Stored data

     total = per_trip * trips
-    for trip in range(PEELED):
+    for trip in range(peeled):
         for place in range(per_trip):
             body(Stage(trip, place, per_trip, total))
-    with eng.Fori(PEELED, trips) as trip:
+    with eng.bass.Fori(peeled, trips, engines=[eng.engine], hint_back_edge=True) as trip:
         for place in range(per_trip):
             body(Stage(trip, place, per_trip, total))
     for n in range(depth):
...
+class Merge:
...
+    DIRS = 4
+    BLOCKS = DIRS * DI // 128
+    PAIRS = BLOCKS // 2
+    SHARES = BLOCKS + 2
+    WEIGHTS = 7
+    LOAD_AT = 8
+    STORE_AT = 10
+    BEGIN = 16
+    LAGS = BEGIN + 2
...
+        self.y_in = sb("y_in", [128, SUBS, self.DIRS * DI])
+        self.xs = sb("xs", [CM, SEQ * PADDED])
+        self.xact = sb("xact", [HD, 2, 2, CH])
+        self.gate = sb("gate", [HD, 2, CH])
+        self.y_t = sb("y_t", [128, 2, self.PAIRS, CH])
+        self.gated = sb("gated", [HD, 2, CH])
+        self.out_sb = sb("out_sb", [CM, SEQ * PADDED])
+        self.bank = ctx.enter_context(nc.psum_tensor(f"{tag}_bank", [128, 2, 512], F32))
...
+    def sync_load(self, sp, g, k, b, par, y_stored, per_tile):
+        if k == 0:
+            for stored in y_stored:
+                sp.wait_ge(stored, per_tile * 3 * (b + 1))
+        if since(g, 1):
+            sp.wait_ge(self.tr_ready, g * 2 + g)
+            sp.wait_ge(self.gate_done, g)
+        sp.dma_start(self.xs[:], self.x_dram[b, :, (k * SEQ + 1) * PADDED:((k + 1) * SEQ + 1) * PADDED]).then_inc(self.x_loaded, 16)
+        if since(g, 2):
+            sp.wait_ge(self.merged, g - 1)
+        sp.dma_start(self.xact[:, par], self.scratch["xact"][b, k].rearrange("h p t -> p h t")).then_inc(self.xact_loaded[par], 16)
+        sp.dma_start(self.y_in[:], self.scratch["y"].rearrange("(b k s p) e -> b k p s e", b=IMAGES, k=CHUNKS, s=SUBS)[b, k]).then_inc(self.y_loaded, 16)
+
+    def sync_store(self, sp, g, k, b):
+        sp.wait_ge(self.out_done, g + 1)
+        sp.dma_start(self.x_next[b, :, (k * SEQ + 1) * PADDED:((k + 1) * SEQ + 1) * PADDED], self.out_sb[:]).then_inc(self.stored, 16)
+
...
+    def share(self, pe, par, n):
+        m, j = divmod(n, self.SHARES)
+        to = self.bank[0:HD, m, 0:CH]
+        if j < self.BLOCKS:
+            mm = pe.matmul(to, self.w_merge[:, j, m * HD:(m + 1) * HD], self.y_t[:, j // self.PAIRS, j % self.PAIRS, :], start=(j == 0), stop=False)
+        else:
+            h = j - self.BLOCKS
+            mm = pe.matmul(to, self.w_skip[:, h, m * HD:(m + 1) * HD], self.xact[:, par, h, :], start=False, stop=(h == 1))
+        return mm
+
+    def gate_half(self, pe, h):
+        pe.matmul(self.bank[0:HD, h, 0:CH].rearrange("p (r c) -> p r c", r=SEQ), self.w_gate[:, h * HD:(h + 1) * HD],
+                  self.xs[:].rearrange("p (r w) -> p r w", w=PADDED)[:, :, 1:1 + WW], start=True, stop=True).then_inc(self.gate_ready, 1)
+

● **Exercise**
Line by line, copy the data above.

● **Exercise solution**
     total = per_trip * trips
-    for trip in range(PEELED):
+    for trip in range(peeled):
         for place in range(per_trip):
             body(Stage(trip, place, per_trip, total))
-    with eng.Fori(PEELED, trips) as trip:
+    with eng.bass.Fori(peeled, trips, engines=[eng.engine], hint_back_edge=True) as trip:
         for place in range(per_trip):
             body(Stage(trip, place, per_trip, total))
     for n in range(depth):
...
+class Merge:
...
+    DIRS = 4
+    BLOCKS = DIRS * DI // 128
+    PAIRS = BLOCKS // 2
+    SHARES = BLOCKS + 2
+    WEIGHTS = 7
+    LOAD_AT = 8
+    STORE_AT = 10
+    BEGIN = 16
+    LAGS = BEGIN + 2
...
+        self.y_in = sb("y_in", [128, SUBS, self.DIRS * DI])
+        self.xs = sb("xs", [CM, SEQ * PADDED])
+        self.xact = sb("xact", [HD, 2, 2, CH])
+        self.gate = sb("gate", [HD, 2, CH])
+        self.y_t = sb("y_t", [128, 2, self.PAIRS, CH])
+        self.gated = sb("gated", [HD, 2, CH])
+        self.out_sb = sb("out_sb", [CM, SEQ * PADDED])
+        self.bank = ctx.enter_context(nc.psum_tensor(f"{tag}_bank", [128, 2, 512], F32))
...
+    def sync_load(self, sp, g, k, b, par, y_stored, per_tile):
+        if k == 0:
+            for stored in y_stored:
+                sp.wait_ge(stored, per_tile * 3 * (b + 1))
+        if since(g, 1):
+            sp.wait_ge(self.tr_ready, g * 2 + g)
+            sp.wait_ge(self.gate_done, g)
+        sp.dma_start(self.xs[:], self.x_dram[b, :, (k * SEQ + 1) * PADDED:((k + 1) * SEQ + 1) * PADDED]).then_inc(self.x_loaded, 16)
+        if since(g, 2):
+            sp.wait_ge(self.merged, g - 1)
+        sp.dma_start(self.xact[:, par], self.scratch["xact"][b, k].rearrange("h p t -> p h t")).then_inc(self.xact_loaded[par], 16)
+        sp.dma_start(self.y_in[:], self.scratch["y"].rearrange("(b k s p) e -> b k p s e", b=IMAGES, k=CHUNKS, s=SUBS)[b, k]).then_inc(self.y_loaded, 16)
+
+    def sync_store(self, sp, g, k, b):
+        sp.wait_ge(self.out_done, g + 1)
+        sp.dma_start(self.x_next[b, :, (k * SEQ + 1) * PADDED:((k + 1) * SEQ + 1) * PADDED], self.out_sb[:]).then_inc(self.stored, 16)
+
...
+    def share(self, pe, par, n):
+        m, j = divmod(n, self.SHARES)
+        to = self.bank[0:HD, m, 0:CH]
+        if j < self.BLOCKS:
+            mm = pe.matmul(to, self.w_merge[:, j, m * HD:(m + 1) * HD], self.y_t[:, j // self.PAIRS, j % self.PAIRS, :], start=(j == 0), stop=False)
+        else:
+            h = j - self.BLOCKS
+            mm = pe.matmul(to, self.w_skip[:, h, m * HD:(m + 1) * HD], self.xact[:, par, h, :], start=False, stop=(h == 1))
+        return mm
+
+    def gate_half(self, pe, h):
+        pe.matmul(self.bank[0:HD, h, 0:CH].rearrange("p (r c) -> p r c", r=SEQ), self.w_gate[:, h * HD:(h + 1) * HD],
+                  self.xs[:].rearrange("p (r w) -> p r w", w=PADDED)[:, :, 1:1 + WW], start=True, stop=True).then_inc(self.gate_ready, 1)
+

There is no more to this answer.